The banquet to which we are called in this morning’s Gospel parable is this heavenly banquet of Holy Eucharist. The call comes from the altar of the Church, the altar on which our Great High Priest, Christ the Son of God, has offered Himself to God the Father in His great love for us so that all who come to Him in the fear of God, with faith and in love might receive His Holy Spirit, the very Life of God, to become once again living souls existing in the Image and Likeness of God, which is Jesus Christ Himself, and so be restored to what alone is natural to us: partaking of the divine nature as communicants of life eternal in the grace of Our Lord Jesus Christ, in the love of God the Father and the communion of the Holy Spirit.

In the mystery of the Incarnation from the Holy Virgin, the earth is lifted like a veil to uncover the mystery of Eden rising from the depths. The depths: this would be the depths of the human heart, where Eden and the Tree of Life have been buried until the birth of the Theotokos. This great mystery of the revelation of Eden and the coming of Christ God into the world to restore mankind to his true nature and destiny of living and moving and having his whole being in God is the mystery of the Church. We are blind. We cannot see it, because we are dead in our trespasses; we are dead in our sins against God and one another that have separated us from God and from one another. But when we take up our Cross as Christ commands, when we repent, when we confess our sins from the heart, when we take up the ascetic disciplines of the Church as the concrete expression of our sincere desire to love Christ as He commands, to die to ourselves and to keep His holy commandments for the sake of Christ and to follow Him, then we can expect that our eyes will be opened and we will begin to see Christ God, at first as through a mirror darkly, but enough to see the path that leads to the Tree of Life and to the Living Bread and the Living Cup that grow from the Tree as the life-giving Fruit of the Holy Spirit.

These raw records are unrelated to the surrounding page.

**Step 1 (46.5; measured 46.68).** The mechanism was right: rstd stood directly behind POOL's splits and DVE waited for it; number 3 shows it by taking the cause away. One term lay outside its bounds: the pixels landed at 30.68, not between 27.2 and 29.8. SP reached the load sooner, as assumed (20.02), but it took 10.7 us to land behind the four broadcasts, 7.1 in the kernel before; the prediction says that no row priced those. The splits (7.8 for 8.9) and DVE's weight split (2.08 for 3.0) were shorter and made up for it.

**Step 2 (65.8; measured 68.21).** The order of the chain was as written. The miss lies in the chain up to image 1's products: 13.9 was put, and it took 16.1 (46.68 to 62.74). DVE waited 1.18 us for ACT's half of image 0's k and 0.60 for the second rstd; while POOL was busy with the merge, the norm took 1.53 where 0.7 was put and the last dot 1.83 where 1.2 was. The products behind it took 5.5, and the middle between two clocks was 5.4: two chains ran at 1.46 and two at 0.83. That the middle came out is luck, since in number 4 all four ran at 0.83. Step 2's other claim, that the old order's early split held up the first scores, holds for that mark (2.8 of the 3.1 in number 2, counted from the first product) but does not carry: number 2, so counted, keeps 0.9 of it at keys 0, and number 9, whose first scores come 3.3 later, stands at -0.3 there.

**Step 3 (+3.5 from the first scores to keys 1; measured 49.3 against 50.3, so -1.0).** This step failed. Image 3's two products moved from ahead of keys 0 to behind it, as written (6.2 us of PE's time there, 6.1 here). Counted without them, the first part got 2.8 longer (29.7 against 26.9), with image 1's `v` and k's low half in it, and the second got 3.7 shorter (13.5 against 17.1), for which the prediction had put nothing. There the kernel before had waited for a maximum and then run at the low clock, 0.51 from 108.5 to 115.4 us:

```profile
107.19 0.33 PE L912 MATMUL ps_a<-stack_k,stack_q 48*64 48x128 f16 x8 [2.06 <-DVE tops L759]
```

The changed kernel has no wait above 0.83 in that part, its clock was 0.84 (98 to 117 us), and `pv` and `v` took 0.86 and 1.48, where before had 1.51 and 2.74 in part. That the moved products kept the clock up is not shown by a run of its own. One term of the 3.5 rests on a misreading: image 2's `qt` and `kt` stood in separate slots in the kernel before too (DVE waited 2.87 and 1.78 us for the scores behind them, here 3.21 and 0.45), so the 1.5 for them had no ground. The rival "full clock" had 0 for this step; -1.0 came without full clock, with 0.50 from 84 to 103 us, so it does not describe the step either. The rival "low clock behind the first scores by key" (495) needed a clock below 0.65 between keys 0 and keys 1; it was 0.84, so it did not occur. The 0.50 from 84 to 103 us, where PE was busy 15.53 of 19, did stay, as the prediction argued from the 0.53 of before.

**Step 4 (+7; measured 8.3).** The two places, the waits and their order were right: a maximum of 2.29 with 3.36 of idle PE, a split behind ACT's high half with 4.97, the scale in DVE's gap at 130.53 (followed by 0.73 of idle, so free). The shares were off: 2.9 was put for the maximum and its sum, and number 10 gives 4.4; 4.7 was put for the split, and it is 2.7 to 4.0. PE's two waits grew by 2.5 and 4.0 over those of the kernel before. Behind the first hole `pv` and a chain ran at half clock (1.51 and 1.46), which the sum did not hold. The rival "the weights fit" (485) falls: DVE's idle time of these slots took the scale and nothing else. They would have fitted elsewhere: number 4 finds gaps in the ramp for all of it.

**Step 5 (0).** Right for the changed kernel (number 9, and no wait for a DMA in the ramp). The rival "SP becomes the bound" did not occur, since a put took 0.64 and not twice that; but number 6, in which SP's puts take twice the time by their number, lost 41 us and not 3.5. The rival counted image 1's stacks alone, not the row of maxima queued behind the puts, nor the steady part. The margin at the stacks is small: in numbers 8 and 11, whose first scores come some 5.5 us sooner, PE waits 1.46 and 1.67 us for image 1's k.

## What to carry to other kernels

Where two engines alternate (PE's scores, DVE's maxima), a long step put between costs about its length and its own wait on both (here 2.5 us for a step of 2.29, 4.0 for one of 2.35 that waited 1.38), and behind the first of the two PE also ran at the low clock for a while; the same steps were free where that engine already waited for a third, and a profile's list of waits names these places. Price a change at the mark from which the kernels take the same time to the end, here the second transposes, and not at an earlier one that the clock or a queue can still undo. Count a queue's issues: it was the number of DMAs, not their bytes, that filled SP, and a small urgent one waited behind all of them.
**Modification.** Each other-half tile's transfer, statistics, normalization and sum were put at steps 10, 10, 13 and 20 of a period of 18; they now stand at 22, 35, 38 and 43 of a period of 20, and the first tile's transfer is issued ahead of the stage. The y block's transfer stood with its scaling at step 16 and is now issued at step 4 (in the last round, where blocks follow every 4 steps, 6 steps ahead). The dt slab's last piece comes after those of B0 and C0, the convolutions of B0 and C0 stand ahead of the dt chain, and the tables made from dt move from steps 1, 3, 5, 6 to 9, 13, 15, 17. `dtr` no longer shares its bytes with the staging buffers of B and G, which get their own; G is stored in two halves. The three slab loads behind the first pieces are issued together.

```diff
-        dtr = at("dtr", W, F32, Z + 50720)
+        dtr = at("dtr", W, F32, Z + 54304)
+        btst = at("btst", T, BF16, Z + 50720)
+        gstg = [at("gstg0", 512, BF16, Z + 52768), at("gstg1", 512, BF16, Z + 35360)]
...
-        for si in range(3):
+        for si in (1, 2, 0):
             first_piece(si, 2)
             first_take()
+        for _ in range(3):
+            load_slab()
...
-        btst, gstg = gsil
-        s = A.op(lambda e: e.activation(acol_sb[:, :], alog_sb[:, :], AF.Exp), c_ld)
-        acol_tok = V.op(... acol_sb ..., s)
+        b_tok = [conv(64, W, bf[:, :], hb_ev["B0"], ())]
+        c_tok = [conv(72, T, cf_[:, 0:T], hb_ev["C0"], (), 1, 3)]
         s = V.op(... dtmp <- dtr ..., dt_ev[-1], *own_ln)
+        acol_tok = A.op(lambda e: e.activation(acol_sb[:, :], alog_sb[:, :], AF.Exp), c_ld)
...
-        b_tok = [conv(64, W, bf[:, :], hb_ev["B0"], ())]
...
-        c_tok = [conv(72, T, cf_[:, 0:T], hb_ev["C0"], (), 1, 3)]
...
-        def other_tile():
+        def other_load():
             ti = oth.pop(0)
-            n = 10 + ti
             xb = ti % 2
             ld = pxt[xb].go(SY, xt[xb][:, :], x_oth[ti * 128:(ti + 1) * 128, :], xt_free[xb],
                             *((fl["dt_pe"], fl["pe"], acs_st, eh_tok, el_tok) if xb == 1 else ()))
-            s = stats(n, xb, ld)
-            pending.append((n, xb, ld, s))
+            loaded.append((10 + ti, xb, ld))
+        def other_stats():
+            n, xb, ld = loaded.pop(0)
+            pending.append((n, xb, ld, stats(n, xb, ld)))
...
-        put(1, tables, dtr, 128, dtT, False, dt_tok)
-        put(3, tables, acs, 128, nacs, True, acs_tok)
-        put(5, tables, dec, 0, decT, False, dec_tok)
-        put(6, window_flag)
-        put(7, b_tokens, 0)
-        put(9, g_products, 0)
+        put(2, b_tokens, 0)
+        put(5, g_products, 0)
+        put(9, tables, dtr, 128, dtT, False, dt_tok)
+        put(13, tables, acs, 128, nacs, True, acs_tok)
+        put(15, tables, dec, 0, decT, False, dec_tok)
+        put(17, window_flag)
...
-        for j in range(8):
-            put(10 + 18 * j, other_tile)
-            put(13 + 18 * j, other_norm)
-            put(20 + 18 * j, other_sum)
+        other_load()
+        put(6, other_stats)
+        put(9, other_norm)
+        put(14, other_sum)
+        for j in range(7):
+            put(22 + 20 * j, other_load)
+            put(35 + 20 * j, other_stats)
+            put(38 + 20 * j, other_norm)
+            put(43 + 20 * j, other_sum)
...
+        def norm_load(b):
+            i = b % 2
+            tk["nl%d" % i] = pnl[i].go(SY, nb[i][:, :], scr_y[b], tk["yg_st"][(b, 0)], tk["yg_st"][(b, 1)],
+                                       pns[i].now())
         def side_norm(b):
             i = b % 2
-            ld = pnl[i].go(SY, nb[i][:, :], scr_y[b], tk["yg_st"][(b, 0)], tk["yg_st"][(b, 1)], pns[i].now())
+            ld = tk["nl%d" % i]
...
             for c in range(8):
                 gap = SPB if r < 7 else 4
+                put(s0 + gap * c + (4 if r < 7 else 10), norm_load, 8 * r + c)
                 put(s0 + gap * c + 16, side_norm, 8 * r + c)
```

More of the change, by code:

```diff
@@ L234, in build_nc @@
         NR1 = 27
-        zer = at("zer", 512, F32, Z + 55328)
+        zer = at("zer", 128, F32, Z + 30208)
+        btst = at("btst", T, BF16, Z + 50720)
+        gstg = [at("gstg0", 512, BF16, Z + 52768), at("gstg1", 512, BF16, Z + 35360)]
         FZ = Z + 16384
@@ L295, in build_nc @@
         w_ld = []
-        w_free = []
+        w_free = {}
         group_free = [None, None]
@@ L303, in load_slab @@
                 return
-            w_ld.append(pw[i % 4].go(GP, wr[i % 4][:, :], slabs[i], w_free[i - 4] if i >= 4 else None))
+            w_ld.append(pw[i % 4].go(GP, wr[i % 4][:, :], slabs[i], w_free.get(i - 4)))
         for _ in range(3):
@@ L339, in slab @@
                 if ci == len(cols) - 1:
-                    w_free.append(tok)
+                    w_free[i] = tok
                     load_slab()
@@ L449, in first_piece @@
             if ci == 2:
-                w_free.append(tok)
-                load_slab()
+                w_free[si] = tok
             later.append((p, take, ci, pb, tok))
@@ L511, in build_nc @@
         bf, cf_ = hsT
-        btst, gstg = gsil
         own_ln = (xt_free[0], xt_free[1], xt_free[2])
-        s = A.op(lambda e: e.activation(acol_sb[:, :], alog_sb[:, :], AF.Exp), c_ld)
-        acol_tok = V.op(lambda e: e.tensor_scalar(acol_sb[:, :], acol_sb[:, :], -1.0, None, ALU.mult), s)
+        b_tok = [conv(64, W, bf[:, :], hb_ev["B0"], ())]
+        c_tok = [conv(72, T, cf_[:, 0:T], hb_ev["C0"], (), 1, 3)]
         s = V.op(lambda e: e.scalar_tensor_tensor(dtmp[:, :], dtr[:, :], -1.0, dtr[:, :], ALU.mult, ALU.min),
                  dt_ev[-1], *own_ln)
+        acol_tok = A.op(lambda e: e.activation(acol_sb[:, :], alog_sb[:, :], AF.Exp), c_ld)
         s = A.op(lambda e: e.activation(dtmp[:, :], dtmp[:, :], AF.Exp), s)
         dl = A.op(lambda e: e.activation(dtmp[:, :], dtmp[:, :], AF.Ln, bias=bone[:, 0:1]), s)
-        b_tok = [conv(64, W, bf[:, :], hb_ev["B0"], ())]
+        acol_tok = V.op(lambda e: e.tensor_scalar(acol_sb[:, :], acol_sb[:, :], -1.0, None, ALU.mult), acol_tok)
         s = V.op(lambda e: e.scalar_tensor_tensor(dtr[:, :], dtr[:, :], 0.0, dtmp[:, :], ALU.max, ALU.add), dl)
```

Therefore, as we prepare ourselves now to draw near in the fear of God, with faith and love, we need to examine ourselves in sincere repentance and confess what food and drink we have been eating and drinking, what air we have been breathing. We need to acknowledge what “tree” we have elevated and what god we have followed in our daily lives: the tree of good and evil and its serpent or the Tree of Life and the Wisdom of God it carries like a cluster of grapes full of life.

In that confession, we need to repent. We need to turn away from the lust of the flesh, the lust of the eyes, the pride of life; we need to turn away from the wisdom of human philosophy and political ideologies, the wisdom of our own opinions, and we need to turn our inner senses eastward, bending our ear to listen only to the Call of Christ that comes to us from the altar of His Holy Church: in the fear of God, with faith and in love, draw near. In repentance, in humility, in the desire to love Christ as the Image of God in whom we were made to dwell that He might dwell in us, let us be diligent in our resolve to keep Christ’s commandments and to draw near every day, every hour every moment to the mystery of our being, Christ our God that we might participate in the Marriage Banquet of His Holy Church and become partakers of the divine nature, communicants of life eternal in the grace of Our Lord Jesus Christ, and the love of God the Father and the communion of the Holy Spirit. Amen.